= HT3R =

The High-Temperature Teaching & Test Reactor (HT^{3}R or HT3R) is a multifaceted energy research facility proposed by the University of Texas of the Permian Basin (UTPB) and the Los Alamos National Laboratory (LANL), to be located in Andrews County, Texas. The proposal envisions a 25MWt (Megawatt thermal) reactor operated by a merchant nuclear power operating company with the education and science at the facility managed through an arrangement between LANL and UTPB/UTS (University of Texas System).

The original Pre-Conceptual Design (PCD) for the facility was completed in January 2008 by UTPB and General Atomics. The HT^{3}R, per the PCD, is a "Generation IV" (GEN-IV) gas-cooled (with Helium) reactor with a graphite block core containing fuel "compacts." These compacts are made by mixing graphite with TRISO fuel pellets with Low Enriched Uranium (LEU) which has less than 20% of Uranium-235. However, the "new" planned operating temperature of 700° to 750 °C is well below the previous PCD operating temperature of 850° to 900 °C first called for by the DOE's NGNP program.

The HT^{3}R will be the experimental cornerstone of a new energy research center at the UTPB. Since the early 1990s, no new university teaching and training reactors have been constructed, and in fact, many across the United States have been shut down. Further, only two other aging water-cooled research reactors, one at the University of Missouri (1966) and one at the National Institute of Standards and Technology (1967), are capable of operating at power levels greater than 10 MWt that can provide useful facilities for fuel qualification, training, and basic advanced research. Neither of these reactors can provide the enhanced capabilities necessary for education, research, and pilot-scale testing for Gen-IV reactor systems.

The mission of the HT^{3}R is to serve as a national user facility for:
- Demonstrating that a Green Freedom^{TH} pilot plant can be used to manufacture synthetic hydrocarbon fuels, in sufficient quantities per kWhr, at remote sites around the world for military and civilian applications.
- Performing research and testing to qualify the TRISO LEU fuel for GEN-IV reactors in the US.
- Exploring the use of proliferation-resistant fuels in the US, including thorium-based and other advanced fuel cycle concepts.
- Performing basic and applied research using the enhanced capabilities offered by a "Generation IV" type nuclear reactor system.
- Facilitating the education and training of the next generation of nuclear scientists and engineers.
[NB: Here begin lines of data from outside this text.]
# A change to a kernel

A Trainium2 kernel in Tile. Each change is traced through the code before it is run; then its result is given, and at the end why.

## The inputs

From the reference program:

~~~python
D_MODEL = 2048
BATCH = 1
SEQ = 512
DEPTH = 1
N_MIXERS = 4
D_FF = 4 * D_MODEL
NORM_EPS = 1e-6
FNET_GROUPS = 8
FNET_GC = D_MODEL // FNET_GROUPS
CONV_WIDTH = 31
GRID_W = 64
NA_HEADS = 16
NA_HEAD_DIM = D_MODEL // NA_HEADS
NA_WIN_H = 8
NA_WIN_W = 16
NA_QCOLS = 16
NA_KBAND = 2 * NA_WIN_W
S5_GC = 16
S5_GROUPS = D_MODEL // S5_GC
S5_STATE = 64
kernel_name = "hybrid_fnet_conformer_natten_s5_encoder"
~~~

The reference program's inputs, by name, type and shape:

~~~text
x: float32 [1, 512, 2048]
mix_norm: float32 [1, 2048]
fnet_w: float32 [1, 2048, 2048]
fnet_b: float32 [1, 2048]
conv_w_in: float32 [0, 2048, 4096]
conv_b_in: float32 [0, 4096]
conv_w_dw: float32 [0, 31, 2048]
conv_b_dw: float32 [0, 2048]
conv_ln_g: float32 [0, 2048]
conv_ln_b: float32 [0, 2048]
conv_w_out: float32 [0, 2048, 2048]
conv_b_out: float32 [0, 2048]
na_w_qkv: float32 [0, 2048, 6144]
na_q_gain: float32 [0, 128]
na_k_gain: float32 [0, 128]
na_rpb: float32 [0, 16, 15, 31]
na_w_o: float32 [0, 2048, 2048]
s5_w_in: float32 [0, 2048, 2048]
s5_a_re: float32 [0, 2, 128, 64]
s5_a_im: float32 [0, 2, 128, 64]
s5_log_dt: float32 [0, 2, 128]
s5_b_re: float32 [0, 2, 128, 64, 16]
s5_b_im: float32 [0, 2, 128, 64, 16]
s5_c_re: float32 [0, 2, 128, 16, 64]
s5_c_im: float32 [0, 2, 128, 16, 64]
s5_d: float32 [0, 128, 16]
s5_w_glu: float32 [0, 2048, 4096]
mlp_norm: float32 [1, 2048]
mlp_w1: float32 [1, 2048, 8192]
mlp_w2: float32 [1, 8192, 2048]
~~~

This joint effort uses the scientific and technical resources of New Mexico and Texas to enhance national energy security and regional economic development, plus reduce the environmental impact of GEN-IV nuclear reactors plus liquid fuels production and use. These new technologies offer promising concepts for using low-risk technologies to provide security and economic stability for US energy supplies.